И те, кто поклонялся старым богам и не признавал нового бога, принесли беор предку Балана и последовали за ним. По пути к ним пристали еще два народа: золотоволосые коневоды и мрачноватые, слегка раскосые лесовики. Но горцы, принесшие беор, все же шли первыми. В их рядах был ропот, потому что путь пролегал через опасные земли — и через прекрасные земли. И там, и там они теряли людей. В опасных землях люди гибли в схватках с орками, с дикими людьми и троллями, один раз, по ошибке — даже с гномами. В прекрасных землях люди откалывались и оседали.
Земли за Синими Горами были прекрасны, и большинство из народа беора сказало: хватит! Здесь — чудесные места, много хороших пастбищ и земли под пашню — зачем делать еще один мучительный переход через горы? Скольких они опять недосчитаются в этих снегах?
И Балан — тогда еще молодой — сказал, что пересечет эти горы, как было предсказано — даже если ему придется идти туда одному.
Ему не пришлось — тысяча человек вызвалась разделить поход. Гномы, встреченные по пути на север, показали перевал. И когда перевал был пройден — в золотых лучах солнца людям открылся Белерианд. Они спустились в долину и развели костры, принесли жертвы хлебом и вином, пели и танцевали, радуясь исполнению пророчества и концу долгого пути…
Кто-то натянул на простой ясеневый лук еще девять тетив — и получилась арфа. Она лежала на возвышении, покрытом чьим-то плащом, словно положенная нарочно. Финрод взял ее, еще не зная, что так оно и есть.
От чего вы спасались? — спрашивал он потом, но ни Балан, ни другие не отвечали.
Еще один падший народ искал пути к спасению, глядя на Финрода с надеждой. А он — не знал этого пути. Он пытался отыскать следы в их прошлом — но они скрывали свое прошлое.
И вот к нему пришел человек. Мужчина, которого он помнил ребенком и юношей. Влюбленный без памяти в его родственницу. Он был для Финрода подобием Феанаро среди людей. Но Феанаро не мог изменить свой образ мыслей и действий — в этом и заключается то, что названо роком нолдор. Эльфы меняются слишком медленно. Люди свободны от рока в силу того, что способны меняться быстро. В глубине души Финрод завидовал этой способности — зная, что зависть — недостойное чувство, но не имея сил изжить ее до конца.
Через Берена и Сильмарилл могло прийти спасение — как через Феанаро и Сильмарилл пришла погибель. Вот, чего искал в нем Финрод. Вот, чего желал.
— Я не знаю, — прошептал Берен, оборвав быстрый, но утомительный обмен мыслями. — Я не знаю, Ном, сумею ли я. Но я буду пытаться, пока не добьюсь своего или не расшибусь. Слушай… Ты открылся мне в таком…

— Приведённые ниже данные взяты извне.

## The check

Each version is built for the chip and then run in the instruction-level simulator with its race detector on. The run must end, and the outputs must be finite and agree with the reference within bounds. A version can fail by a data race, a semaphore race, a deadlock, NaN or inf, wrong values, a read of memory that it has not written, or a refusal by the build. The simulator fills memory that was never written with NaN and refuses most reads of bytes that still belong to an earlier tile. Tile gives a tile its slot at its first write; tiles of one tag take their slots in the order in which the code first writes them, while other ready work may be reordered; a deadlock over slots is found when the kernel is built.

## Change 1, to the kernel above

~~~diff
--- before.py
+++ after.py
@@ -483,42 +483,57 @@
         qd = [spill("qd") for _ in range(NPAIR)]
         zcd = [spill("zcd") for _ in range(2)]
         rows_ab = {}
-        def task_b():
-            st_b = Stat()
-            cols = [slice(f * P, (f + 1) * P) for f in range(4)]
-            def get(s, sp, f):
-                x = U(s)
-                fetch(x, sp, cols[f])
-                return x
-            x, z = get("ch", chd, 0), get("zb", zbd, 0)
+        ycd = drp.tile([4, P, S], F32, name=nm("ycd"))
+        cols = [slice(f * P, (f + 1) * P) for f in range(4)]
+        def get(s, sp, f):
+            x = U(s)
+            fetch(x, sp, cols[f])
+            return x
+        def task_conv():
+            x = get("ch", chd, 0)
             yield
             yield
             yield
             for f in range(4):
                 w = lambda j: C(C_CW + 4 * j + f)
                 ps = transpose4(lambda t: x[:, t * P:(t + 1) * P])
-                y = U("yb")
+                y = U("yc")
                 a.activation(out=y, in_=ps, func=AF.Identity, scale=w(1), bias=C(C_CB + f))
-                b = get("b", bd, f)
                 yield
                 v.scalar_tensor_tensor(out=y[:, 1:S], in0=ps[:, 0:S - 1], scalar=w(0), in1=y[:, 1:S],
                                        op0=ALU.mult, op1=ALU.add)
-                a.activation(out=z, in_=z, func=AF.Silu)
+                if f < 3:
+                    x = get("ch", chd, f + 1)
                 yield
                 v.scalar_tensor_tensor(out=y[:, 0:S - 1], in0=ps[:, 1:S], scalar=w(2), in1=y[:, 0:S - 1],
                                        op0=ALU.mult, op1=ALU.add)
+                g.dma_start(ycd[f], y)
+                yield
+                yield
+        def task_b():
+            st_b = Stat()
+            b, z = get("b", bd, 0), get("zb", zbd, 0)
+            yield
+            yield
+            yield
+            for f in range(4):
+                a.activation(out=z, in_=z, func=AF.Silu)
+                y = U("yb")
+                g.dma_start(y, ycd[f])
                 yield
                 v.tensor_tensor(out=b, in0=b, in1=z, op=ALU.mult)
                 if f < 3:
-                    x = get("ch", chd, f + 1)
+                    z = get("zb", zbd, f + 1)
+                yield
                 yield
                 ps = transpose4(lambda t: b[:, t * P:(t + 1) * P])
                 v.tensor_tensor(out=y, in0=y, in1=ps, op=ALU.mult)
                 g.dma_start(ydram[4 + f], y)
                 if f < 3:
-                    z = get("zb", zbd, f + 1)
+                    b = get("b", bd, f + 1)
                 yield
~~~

— В чем стыдился признаться самому себе? Да. Откровенность за откровенность. Временами я завидую тебе, Берен. Завидую всем людям. Когда я злюсь на вас, меня одолевают мысли, подобные мыслям многих других эльдар: что вы — народ, испорченный бесповоротно, низкий, грубый, неблагодарный… И тогда я вспоминаю об одной простой вещи: если бы на меня обрушилось все зло, которое пришлось вынести вам — я бы не выстоял. Скорее всего, я бы погиб, или хуже того — обратился ко злу. Не смотри на меня так удивленно: мера зла, которую эльф может допустить в свое сердце и при этом остаться собой — намного меньше вашей. Вы легче поддаетесь искушениям — но вам легче дается и раскаяние.

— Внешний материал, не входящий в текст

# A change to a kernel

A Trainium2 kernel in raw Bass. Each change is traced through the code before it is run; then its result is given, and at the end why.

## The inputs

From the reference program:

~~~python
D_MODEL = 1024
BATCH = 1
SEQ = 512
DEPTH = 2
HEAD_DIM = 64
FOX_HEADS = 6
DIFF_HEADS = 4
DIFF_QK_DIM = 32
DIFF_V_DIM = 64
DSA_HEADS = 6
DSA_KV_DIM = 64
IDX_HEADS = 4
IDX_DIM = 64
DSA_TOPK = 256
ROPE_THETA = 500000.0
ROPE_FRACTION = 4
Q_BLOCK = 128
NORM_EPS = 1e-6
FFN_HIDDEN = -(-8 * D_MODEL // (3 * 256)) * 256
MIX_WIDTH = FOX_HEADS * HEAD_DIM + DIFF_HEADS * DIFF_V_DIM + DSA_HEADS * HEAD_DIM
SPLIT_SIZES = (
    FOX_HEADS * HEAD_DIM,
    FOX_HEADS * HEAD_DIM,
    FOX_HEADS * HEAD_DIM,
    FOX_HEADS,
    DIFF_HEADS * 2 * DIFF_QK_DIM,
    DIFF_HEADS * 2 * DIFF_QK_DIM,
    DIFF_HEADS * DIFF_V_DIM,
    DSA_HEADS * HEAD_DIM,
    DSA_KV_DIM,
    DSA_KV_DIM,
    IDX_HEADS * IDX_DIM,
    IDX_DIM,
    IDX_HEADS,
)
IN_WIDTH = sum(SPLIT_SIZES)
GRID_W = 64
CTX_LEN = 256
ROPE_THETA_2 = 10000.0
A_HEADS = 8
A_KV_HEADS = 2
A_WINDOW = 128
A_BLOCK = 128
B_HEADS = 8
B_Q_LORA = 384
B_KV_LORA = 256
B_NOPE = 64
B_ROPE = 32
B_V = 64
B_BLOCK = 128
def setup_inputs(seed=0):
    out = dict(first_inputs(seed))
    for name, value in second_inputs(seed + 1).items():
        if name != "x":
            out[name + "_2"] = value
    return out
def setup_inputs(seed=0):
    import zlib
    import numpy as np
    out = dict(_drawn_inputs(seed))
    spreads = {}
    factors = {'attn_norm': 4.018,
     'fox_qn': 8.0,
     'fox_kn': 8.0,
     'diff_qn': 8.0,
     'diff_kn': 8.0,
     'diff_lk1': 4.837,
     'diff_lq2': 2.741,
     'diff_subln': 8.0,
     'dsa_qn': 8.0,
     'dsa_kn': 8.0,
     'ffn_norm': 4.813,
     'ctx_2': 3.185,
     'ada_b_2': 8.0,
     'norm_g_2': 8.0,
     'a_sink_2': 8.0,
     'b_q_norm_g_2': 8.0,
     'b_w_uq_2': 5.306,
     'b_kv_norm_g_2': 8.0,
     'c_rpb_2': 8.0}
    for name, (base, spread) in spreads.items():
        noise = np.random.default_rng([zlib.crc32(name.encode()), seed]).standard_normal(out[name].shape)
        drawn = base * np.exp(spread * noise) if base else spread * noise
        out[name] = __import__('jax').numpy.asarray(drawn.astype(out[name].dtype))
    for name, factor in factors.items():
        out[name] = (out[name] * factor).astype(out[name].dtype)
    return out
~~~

— Ном, — вздохнул человек. — Но ведь тебя и не одолевают такие искушения, которые в другой раз приходят к людям. Я двадцать раз раскаялся в том, что желал тебя убить — а ведь тебе мысль убить кого-то, кто лучше, и в голову бы не пришла!
— Не пришла бы… Но почему ты решил, что это хорошо?
У Берена даже рот открылся от изумления, а Финрод продолжал:
— Если бы нолдор, когда они забавлялись с мечами, пришло в сердце искушение ударить противника по-настоящему, в кровь — они устрашились бы этого искушения и стали иначе относиться к своей забаве. Они испытали бы это искушение раз, другой, и третий — и научились бы ему противостоять. Но они испытали его лишь единожды — и сломались… Искушение — не грех, это испытание. Чтобы не поддаться искушению, нужно вовремя отдать себе в нем отчет. Чтобы преодолеть Падение, нужно осознать его в себе. Столько раз, сколько потребуется. Так, как ты сделал сегодня. Ты ведь не представляешь себе, насколько великую победу над Морготом ты сейчас одержал. Ты поразил его сильнее, чем Финголфин. Ибо он изранил его тело, а ты — обрубил один из корней, которые, проникая в наши души, питают его силу. Мы кормим Моргота, Берен. И только когда мы перестанем это делать — он будет повержен.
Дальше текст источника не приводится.